• _Records for processing_:
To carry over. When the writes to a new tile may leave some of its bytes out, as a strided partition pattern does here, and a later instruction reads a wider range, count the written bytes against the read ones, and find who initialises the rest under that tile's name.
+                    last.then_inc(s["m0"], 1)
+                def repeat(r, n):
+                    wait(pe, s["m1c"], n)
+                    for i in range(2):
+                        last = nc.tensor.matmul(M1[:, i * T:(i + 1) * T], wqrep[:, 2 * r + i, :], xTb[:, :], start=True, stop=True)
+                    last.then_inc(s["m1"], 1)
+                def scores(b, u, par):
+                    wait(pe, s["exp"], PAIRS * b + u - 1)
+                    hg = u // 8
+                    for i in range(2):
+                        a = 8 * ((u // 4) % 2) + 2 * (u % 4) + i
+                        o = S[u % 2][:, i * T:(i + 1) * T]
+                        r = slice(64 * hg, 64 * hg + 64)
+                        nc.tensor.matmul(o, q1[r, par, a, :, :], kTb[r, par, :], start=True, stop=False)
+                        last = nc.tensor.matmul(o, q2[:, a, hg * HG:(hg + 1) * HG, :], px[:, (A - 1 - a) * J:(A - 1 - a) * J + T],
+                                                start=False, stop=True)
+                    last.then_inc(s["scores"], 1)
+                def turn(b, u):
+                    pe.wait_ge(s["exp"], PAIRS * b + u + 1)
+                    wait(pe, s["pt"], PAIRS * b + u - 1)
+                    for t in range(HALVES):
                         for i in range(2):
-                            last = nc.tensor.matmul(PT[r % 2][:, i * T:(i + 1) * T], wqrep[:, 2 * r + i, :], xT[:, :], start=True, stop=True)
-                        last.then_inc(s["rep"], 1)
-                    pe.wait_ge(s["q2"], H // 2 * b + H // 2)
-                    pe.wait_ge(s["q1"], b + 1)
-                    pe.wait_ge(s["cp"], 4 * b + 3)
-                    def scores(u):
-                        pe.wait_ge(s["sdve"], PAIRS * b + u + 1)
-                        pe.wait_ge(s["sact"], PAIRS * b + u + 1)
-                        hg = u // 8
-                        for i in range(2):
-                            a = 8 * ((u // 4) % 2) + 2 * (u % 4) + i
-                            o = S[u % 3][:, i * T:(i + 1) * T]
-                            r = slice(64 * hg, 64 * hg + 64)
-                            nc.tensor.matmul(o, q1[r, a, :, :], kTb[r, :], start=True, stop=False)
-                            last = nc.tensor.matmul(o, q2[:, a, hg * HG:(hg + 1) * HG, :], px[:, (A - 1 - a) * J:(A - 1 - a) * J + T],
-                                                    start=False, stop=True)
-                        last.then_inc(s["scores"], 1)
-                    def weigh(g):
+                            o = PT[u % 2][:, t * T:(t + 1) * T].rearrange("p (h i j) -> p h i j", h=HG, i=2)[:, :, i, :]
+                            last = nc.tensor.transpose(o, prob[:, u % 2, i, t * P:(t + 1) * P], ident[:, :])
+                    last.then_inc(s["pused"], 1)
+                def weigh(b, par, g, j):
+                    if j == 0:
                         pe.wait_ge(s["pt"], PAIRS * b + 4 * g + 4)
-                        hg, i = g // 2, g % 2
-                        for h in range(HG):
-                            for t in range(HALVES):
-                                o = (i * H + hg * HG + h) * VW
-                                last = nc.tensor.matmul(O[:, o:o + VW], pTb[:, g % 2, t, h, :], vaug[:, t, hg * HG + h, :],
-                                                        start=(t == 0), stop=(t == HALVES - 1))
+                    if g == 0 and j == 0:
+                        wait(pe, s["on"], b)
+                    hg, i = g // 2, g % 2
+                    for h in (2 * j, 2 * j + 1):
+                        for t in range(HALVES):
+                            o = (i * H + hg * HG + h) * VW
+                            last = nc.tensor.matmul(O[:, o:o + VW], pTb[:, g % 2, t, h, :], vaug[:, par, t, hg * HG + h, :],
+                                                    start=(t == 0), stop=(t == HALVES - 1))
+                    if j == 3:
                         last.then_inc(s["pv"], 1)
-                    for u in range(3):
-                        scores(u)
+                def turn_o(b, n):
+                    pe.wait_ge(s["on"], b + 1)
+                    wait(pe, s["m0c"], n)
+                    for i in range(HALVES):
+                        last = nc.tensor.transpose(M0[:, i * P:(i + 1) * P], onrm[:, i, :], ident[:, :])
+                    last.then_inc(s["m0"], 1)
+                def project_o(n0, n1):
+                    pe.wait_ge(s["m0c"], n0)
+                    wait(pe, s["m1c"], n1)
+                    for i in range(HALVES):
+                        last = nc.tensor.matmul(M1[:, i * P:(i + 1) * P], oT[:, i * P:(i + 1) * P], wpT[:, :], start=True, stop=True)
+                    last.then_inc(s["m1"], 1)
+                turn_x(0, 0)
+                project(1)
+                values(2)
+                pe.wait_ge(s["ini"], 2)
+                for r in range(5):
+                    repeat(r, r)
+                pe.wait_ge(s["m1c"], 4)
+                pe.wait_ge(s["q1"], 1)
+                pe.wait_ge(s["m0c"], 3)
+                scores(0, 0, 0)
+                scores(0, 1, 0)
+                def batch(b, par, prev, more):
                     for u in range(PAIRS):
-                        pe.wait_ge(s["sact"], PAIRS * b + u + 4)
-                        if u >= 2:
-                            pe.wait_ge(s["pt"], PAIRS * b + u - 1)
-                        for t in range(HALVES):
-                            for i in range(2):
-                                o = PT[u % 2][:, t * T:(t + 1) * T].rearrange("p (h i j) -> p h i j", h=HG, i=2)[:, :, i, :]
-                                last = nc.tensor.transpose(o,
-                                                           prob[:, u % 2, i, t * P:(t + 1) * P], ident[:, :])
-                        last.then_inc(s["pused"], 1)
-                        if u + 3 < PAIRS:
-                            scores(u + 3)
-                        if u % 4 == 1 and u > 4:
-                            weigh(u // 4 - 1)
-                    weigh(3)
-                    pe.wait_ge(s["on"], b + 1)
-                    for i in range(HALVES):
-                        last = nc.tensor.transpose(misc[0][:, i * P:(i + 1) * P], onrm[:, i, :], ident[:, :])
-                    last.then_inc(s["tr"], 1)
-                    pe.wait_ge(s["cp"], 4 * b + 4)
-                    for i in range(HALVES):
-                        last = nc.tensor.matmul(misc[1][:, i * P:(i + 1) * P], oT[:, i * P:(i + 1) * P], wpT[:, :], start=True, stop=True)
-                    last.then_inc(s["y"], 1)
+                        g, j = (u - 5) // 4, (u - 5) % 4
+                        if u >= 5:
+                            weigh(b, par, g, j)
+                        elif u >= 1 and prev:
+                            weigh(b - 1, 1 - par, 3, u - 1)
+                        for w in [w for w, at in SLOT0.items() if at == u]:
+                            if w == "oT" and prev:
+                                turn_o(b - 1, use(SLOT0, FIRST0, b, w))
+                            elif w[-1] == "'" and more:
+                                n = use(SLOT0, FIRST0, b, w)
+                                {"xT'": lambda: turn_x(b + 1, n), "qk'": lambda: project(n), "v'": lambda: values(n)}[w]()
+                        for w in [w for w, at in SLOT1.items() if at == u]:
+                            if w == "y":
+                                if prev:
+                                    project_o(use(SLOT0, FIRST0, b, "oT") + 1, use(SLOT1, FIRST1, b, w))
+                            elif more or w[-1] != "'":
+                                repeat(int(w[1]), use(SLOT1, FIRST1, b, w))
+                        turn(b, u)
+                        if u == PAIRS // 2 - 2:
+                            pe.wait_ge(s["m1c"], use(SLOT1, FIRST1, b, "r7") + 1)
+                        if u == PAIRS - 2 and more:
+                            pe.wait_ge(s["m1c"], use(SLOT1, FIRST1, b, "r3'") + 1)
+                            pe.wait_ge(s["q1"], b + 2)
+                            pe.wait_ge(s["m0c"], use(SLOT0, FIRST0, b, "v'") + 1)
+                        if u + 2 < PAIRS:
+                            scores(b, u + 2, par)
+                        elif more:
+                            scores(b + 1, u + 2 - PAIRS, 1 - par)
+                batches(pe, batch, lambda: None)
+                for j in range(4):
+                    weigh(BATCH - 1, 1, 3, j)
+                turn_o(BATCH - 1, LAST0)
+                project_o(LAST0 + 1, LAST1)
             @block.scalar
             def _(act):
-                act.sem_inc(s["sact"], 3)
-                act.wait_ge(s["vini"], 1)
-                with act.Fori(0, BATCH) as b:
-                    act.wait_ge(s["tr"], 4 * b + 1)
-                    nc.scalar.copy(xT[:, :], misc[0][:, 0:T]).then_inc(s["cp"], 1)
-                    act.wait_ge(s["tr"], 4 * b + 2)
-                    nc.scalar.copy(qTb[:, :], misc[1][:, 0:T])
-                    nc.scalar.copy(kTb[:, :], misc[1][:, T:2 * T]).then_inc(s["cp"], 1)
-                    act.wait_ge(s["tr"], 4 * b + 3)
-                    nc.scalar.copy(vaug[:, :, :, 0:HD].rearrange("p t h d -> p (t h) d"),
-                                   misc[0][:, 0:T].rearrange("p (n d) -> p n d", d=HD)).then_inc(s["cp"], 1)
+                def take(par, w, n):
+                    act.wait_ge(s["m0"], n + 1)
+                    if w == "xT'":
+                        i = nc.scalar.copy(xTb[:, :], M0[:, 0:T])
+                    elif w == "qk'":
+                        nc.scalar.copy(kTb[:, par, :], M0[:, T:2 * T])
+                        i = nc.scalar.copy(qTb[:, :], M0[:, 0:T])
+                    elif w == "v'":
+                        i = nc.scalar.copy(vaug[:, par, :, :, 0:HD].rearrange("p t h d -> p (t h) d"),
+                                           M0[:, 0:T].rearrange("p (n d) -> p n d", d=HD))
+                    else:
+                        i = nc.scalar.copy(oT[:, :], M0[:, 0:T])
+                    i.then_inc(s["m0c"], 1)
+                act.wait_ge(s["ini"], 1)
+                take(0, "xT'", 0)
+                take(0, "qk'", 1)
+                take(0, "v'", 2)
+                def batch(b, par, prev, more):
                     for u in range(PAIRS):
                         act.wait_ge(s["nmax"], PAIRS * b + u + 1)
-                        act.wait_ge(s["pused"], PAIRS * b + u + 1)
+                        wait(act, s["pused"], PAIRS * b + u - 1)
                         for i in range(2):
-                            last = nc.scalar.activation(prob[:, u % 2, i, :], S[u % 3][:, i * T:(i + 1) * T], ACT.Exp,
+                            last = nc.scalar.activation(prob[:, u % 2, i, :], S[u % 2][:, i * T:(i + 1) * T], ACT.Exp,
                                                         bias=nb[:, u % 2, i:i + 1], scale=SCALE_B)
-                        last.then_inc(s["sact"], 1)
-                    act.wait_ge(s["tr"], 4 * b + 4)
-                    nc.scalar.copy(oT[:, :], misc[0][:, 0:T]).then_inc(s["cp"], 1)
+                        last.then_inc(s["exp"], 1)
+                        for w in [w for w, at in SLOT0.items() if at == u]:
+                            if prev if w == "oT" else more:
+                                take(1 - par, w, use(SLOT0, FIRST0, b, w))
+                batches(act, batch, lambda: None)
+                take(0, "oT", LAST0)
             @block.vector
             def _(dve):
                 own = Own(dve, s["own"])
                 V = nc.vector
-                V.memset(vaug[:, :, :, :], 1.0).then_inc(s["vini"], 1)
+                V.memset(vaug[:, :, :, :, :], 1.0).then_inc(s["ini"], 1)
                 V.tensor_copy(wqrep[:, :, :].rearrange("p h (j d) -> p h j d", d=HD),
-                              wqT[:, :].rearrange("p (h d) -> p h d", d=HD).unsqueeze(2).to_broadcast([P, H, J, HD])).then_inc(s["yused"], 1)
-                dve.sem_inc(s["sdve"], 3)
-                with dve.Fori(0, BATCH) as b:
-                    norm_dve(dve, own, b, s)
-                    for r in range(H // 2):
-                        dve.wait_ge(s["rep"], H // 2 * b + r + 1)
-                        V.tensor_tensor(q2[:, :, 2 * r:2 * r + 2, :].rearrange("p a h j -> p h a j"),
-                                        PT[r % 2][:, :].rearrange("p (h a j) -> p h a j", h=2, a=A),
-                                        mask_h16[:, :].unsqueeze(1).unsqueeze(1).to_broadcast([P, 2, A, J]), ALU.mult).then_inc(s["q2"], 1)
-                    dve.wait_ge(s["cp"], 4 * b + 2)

• _The problem_: Identify all lines in the records above with the word "take".

• _Result of this task_:
+                def take(par, w, n):
+                take(0, "xT'", 0)
+                take(0, "qk'", 1)
+                take(0, "v'", 2)
+                                take(1 - par, w, use(SLOT0, FIRST0, b, w))
+                take(0, "oT", LAST0)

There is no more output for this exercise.